## Task data
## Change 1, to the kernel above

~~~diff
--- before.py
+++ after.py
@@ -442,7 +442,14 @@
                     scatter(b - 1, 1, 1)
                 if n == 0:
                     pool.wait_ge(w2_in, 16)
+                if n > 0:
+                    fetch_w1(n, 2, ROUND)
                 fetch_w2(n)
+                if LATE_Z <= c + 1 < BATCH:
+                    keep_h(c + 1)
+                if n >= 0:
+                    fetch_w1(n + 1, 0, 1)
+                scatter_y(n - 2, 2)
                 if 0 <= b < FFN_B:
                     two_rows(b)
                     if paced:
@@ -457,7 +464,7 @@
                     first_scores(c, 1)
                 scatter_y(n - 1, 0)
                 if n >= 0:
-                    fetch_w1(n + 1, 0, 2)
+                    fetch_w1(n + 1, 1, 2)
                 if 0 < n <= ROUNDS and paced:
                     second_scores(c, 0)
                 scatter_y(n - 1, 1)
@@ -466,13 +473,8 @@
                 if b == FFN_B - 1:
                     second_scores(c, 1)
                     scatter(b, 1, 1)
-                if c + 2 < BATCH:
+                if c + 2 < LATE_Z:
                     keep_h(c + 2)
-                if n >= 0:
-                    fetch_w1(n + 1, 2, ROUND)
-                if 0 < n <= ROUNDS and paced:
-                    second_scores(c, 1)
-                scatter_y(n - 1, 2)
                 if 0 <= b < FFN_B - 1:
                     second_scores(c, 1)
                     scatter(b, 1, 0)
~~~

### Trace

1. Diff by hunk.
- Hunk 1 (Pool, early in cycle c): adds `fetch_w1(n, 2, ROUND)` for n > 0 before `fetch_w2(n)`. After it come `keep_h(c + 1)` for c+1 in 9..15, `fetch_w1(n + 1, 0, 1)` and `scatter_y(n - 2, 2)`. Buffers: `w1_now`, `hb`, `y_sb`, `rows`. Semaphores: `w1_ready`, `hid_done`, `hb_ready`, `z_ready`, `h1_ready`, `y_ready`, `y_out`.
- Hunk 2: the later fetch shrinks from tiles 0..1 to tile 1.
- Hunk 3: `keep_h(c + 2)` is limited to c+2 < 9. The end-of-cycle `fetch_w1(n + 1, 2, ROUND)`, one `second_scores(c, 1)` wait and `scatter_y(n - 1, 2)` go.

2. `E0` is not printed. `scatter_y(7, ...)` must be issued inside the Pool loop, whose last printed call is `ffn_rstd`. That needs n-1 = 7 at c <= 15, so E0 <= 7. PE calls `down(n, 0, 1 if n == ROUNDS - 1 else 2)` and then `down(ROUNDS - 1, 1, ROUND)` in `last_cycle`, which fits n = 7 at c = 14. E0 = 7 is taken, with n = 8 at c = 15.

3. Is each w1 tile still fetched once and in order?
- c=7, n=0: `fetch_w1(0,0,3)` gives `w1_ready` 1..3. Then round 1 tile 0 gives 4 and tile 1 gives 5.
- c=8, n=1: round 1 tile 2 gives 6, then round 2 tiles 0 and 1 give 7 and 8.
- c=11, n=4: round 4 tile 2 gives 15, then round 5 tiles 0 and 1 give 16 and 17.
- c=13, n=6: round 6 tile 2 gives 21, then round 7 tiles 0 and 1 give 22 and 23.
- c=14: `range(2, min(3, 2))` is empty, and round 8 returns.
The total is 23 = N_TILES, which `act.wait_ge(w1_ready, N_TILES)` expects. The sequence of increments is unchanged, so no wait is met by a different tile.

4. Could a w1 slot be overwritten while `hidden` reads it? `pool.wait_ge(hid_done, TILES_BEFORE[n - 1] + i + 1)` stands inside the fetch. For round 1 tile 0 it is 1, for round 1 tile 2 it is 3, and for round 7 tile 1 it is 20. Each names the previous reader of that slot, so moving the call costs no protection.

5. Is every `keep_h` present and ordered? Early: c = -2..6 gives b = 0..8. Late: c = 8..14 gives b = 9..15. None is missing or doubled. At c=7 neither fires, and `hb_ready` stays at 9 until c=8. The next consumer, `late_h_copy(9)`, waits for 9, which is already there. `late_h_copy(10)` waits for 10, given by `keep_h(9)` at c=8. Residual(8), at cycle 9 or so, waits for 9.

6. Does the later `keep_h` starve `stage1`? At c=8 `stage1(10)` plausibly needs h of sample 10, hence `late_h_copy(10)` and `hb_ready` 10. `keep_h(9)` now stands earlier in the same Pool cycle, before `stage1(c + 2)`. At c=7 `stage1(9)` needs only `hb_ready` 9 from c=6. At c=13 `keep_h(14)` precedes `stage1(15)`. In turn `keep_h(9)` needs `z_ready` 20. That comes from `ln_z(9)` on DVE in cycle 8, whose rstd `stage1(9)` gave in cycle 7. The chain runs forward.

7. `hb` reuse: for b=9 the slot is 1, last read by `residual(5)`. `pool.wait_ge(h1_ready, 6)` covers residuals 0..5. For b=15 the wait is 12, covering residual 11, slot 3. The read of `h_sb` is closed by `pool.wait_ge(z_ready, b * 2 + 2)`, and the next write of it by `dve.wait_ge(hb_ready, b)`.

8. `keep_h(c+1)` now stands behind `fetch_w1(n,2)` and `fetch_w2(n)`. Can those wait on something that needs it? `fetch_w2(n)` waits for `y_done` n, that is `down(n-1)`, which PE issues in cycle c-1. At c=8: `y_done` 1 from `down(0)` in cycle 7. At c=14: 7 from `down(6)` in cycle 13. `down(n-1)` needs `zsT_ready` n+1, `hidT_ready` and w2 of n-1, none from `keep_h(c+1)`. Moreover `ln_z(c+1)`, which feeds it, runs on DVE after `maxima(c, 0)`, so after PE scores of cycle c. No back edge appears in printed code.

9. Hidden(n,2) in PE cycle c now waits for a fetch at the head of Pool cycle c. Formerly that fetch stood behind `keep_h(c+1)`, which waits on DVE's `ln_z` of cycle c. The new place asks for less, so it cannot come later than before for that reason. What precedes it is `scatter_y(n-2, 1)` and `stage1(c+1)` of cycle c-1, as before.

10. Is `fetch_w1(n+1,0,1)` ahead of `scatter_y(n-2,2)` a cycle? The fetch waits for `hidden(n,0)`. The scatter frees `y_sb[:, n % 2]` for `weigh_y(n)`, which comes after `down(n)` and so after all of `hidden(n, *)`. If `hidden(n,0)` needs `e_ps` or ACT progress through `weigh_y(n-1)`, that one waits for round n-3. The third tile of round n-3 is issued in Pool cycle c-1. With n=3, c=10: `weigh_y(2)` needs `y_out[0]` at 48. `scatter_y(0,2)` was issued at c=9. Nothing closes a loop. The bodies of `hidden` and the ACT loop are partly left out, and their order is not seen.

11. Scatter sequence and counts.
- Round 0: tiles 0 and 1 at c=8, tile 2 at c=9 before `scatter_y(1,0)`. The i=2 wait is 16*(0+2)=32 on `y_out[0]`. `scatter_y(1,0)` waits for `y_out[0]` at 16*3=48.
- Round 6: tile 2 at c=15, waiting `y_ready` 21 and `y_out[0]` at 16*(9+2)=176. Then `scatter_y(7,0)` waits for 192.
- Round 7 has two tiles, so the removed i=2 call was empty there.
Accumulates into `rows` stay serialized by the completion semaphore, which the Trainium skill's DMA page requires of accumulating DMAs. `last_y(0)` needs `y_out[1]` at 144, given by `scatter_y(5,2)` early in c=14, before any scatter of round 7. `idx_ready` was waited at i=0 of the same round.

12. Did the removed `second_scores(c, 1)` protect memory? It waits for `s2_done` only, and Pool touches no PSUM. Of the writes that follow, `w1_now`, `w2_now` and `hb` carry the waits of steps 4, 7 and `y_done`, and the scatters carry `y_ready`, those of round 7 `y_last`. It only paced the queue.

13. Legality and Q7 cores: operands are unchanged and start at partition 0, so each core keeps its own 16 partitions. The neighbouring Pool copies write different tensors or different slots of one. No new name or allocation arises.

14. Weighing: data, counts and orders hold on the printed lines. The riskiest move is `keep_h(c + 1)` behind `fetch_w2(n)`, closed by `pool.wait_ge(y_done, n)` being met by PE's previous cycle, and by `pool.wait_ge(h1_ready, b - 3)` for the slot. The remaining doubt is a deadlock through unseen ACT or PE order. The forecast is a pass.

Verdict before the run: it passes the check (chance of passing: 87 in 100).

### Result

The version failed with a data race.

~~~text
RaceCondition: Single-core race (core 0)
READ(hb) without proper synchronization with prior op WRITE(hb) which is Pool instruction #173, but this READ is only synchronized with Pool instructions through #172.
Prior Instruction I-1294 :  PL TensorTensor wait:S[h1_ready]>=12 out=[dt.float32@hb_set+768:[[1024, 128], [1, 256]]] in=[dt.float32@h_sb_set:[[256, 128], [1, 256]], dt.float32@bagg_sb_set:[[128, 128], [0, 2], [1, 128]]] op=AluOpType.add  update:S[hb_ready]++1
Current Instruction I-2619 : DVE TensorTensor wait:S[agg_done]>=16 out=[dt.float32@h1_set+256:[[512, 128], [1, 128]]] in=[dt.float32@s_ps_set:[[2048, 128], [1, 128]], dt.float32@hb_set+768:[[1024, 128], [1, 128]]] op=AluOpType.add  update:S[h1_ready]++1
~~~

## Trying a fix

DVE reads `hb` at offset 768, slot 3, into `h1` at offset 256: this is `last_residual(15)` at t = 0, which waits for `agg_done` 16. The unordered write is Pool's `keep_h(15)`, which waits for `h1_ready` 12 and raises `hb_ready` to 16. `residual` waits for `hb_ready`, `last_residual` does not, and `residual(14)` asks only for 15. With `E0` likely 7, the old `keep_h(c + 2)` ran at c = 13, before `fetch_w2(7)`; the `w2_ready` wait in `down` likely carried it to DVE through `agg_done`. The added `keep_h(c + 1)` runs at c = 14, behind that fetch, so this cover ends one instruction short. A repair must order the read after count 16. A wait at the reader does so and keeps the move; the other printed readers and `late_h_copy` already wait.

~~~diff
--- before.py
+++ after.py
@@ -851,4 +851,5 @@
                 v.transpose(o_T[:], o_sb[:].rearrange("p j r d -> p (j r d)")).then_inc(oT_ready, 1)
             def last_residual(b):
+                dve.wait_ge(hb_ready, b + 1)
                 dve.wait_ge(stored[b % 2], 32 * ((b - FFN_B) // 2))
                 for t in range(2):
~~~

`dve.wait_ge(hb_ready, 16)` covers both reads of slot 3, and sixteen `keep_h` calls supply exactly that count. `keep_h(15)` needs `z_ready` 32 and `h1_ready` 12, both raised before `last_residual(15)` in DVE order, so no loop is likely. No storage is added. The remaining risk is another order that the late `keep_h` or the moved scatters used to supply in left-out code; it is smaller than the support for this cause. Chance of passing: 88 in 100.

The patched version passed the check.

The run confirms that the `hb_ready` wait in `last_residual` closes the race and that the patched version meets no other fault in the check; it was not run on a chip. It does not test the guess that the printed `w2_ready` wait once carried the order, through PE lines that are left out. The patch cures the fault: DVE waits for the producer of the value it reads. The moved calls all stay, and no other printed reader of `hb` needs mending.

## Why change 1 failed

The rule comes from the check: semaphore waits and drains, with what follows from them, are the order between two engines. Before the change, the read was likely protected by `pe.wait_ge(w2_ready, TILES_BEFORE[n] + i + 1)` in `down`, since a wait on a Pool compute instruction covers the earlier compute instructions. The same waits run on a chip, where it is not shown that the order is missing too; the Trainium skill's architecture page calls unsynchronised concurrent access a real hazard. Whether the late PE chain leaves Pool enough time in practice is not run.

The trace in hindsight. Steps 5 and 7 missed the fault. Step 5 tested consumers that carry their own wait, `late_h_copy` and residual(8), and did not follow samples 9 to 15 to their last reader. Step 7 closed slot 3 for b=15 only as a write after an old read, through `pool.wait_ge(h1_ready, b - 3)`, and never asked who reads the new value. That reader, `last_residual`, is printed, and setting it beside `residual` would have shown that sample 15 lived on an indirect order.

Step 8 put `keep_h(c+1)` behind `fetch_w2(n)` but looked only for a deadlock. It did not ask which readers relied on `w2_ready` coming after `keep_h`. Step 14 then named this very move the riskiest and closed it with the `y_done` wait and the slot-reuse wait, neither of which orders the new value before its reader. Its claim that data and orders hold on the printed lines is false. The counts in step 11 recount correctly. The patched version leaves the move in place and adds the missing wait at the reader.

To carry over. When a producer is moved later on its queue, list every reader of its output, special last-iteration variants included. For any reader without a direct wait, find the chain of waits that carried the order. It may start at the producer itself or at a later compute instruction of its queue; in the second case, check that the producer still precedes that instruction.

## Instructions to follow
Print the first line of the records above and each line after it, exactly, through the line with "second_scores(c, 0)".

## Problem solution
## Change 1, to the kernel above

~~~diff
--- before.py
+++ after.py
@@ -442,7 +442,14 @@
                     scatter(b - 1, 1, 1)
                 if n == 0:
                     pool.wait_ge(w2_in, 16)
+                if n > 0:
+                    fetch_w1(n, 2, ROUND)
                 fetch_w2(n)
+                if LATE_Z <= c + 1 < BATCH:
+                    keep_h(c + 1)
+                if n >= 0:
+                    fetch_w1(n + 1, 0, 1)
+                scatter_y(n - 2, 2)
                 if 0 <= b < FFN_B:
                     two_rows(b)
                     if paced:
@@ -457,7 +464,7 @@
                     first_scores(c, 1)
                 scatter_y(n - 1, 0)
                 if n >= 0:
-                    fetch_w1(n + 1, 0, 2)
+                    fetch_w1(n + 1, 1, 2)
                 if 0 < n <= ROUNDS and paced:
                     second_scores(c, 0)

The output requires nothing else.